- ACTIVITY
Start the output with the opening line of the listing below and continue, reproducing each line exactly, up to and including the line that contains "- The short".

━━━━━━━━━━━━━━━━━━━━━━━━━━━━━━

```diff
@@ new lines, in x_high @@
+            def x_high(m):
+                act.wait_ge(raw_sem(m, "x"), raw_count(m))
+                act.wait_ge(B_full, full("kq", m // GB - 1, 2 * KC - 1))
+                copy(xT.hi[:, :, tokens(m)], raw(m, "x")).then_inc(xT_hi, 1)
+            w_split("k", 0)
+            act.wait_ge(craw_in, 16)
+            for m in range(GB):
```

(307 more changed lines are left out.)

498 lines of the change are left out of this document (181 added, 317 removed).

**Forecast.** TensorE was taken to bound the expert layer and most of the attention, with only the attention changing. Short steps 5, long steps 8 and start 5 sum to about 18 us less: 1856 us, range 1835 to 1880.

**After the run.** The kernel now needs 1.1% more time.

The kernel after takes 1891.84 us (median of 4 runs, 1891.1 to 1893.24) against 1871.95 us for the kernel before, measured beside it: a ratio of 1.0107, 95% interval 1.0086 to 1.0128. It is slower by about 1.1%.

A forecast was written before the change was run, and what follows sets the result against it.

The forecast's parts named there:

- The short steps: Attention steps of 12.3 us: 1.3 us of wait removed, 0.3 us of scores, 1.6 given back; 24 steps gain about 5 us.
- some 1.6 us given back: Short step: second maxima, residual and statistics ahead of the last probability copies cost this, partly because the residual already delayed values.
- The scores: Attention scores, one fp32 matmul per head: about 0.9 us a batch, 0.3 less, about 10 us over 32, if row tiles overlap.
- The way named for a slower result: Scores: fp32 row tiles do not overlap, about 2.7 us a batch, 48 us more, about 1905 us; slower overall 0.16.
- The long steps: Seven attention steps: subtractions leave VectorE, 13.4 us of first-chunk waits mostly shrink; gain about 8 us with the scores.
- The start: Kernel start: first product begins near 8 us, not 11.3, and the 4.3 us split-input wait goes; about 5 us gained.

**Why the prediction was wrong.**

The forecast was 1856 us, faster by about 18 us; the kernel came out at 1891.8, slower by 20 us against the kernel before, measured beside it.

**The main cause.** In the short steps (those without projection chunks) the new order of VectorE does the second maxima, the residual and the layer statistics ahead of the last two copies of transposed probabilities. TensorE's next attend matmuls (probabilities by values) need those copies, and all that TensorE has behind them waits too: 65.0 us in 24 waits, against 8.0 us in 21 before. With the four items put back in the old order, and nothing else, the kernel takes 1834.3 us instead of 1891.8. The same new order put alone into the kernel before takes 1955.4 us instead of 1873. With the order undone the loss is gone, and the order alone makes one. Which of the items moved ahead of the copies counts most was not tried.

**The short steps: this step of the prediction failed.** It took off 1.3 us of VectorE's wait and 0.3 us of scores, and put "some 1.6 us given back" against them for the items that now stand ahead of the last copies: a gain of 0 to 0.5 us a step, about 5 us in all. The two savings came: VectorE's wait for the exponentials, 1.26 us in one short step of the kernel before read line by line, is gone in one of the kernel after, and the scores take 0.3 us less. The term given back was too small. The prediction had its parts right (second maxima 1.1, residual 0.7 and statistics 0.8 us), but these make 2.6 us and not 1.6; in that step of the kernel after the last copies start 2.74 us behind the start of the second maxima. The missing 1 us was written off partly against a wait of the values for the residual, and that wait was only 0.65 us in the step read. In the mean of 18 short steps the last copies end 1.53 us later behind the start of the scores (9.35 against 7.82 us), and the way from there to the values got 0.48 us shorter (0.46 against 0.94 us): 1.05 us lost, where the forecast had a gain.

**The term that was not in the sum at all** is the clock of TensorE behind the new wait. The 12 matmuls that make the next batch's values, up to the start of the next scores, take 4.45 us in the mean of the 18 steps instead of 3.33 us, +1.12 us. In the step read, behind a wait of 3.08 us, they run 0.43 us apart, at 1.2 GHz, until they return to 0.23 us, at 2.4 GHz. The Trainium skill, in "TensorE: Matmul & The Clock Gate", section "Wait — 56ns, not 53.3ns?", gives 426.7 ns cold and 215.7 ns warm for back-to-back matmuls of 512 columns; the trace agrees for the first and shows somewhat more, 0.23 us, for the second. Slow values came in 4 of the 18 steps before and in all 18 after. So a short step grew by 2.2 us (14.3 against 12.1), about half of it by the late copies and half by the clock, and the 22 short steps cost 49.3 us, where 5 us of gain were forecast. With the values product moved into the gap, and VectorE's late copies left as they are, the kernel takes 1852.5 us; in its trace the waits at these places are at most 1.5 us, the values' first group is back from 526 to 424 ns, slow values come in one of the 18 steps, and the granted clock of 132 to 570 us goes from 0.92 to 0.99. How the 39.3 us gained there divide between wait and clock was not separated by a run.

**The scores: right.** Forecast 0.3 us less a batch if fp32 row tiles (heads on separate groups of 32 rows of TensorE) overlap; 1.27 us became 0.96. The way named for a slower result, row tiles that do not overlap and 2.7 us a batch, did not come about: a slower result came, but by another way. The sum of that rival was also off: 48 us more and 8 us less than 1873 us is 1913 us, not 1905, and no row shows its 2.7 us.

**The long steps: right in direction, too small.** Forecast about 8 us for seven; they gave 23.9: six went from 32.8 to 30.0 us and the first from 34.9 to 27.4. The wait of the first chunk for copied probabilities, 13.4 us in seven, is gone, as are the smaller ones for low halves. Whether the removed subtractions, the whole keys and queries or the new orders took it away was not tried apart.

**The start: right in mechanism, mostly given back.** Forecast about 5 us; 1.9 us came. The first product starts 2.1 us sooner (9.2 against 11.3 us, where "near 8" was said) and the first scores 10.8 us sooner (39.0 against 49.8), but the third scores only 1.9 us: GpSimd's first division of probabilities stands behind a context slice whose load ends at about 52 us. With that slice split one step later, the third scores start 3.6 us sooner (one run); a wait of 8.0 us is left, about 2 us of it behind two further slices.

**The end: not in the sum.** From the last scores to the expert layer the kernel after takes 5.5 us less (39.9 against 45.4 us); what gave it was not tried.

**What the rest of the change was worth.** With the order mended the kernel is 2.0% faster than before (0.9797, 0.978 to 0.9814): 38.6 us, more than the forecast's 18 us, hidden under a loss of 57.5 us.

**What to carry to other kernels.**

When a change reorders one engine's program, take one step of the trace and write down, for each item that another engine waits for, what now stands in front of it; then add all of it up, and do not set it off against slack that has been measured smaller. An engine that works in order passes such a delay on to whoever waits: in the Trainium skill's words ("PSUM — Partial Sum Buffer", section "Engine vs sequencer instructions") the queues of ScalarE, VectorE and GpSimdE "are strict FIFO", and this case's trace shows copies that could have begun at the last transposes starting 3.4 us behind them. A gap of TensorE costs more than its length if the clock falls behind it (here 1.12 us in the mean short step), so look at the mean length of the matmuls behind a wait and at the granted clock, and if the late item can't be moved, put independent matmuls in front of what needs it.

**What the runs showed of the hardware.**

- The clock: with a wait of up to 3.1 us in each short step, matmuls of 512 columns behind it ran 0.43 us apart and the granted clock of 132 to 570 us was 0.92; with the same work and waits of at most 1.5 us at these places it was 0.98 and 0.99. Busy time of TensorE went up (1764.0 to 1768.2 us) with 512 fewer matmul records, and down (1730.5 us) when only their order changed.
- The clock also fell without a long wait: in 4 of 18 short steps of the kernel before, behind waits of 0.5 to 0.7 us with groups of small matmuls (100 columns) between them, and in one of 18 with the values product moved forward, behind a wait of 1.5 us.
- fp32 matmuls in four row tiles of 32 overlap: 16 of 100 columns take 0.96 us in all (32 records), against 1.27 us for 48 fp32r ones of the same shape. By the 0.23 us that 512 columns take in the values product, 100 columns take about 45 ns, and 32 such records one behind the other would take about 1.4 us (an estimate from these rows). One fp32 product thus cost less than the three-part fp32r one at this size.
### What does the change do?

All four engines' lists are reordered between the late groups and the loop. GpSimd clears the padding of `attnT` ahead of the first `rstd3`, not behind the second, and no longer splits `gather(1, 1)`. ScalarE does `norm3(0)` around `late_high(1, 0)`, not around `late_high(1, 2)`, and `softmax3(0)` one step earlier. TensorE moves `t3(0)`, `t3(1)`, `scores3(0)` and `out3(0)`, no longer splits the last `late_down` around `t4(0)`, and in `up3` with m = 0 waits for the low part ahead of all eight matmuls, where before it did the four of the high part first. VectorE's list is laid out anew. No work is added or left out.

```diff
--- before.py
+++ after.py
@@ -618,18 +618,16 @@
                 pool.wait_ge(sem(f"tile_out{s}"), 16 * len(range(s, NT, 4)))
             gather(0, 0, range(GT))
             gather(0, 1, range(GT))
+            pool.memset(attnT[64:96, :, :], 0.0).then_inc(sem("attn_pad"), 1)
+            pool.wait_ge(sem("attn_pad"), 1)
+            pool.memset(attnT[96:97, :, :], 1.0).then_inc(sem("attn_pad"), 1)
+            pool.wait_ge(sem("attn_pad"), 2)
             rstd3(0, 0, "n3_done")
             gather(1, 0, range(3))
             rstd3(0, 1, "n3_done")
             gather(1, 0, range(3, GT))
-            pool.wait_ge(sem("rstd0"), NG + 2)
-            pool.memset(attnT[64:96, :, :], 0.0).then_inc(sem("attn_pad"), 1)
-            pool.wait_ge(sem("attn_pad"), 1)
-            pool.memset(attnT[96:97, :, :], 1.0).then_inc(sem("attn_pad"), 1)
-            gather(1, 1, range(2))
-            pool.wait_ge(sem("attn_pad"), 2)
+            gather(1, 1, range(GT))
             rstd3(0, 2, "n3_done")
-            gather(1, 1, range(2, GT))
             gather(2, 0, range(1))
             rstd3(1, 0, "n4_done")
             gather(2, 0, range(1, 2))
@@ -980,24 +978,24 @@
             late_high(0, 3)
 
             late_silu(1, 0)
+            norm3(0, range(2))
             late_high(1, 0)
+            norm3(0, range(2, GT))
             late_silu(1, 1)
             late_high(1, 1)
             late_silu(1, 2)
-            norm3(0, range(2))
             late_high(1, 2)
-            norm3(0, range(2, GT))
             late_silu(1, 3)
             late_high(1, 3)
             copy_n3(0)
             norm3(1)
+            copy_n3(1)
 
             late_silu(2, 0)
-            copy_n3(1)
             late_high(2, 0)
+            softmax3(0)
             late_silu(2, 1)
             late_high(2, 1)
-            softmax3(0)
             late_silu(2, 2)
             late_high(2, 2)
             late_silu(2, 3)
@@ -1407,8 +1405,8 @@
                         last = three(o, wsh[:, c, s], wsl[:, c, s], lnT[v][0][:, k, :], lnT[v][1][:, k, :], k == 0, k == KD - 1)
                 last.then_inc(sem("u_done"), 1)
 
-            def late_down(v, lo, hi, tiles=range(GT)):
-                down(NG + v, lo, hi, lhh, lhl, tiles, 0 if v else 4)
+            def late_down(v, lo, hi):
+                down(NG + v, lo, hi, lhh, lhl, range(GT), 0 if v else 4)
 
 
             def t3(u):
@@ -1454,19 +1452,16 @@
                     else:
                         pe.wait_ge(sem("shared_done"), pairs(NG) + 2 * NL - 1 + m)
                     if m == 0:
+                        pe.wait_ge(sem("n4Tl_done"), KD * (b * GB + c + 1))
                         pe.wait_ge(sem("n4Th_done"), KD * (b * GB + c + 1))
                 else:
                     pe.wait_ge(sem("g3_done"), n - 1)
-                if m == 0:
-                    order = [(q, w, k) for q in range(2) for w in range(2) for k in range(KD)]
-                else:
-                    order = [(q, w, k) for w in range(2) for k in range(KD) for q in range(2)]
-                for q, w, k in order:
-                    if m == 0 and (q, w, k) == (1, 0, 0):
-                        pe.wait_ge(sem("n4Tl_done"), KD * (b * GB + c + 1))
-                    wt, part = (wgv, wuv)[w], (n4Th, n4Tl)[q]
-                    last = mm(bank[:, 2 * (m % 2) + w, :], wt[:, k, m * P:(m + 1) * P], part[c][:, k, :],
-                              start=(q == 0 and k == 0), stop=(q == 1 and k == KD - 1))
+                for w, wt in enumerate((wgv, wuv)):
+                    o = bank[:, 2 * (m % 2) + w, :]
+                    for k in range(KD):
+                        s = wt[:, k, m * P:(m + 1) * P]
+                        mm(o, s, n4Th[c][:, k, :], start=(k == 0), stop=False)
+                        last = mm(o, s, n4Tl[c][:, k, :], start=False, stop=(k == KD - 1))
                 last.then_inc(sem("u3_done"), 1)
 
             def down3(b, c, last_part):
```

━━━━━━━━━━━━━━━━━━━━━━━━━━━━━━

- TASK SOLUTION
```diff
@@ new lines, in x_high @@
+            def x_high(m):
+                act.wait_ge(raw_sem(m, "x"), raw_count(m))
+                act.wait_ge(B_full, full("kq", m // GB - 1, 2 * KC - 1))
+                copy(xT.hi[:, :, tokens(m)], raw(m, "x")).then_inc(xT_hi, 1)
+            w_split("k", 0)
+            act.wait_ge(craw_in, 16)
+            for m in range(GB):
```

(307 more changed lines are left out.)

498 lines of the change are left out of this document (181 added, 317 removed).

**Forecast.** TensorE was taken to bound the expert layer and most of the attention, with only the attention changing. Short steps 5, long steps 8 and start 5 sum to about 18 us less: 1856 us, range 1835 to 1880.

**After the run.** The kernel now needs 1.1% more time.

The kernel after takes 1891.84 us (median of 4 runs, 1891.1 to 1893.24) against 1871.95 us for the kernel before, measured beside it: a ratio of 1.0107, 95% interval 1.0086 to 1.0128. It is slower by about 1.1%.

A forecast was written before the change was run, and what follows sets the result against it.

The forecast's parts named there:

- The short steps: Attention steps of 12.3 us: 1.3 us of wait removed, 0.3 us of scores, 1.6 given back; 24 steps gain about 5 us.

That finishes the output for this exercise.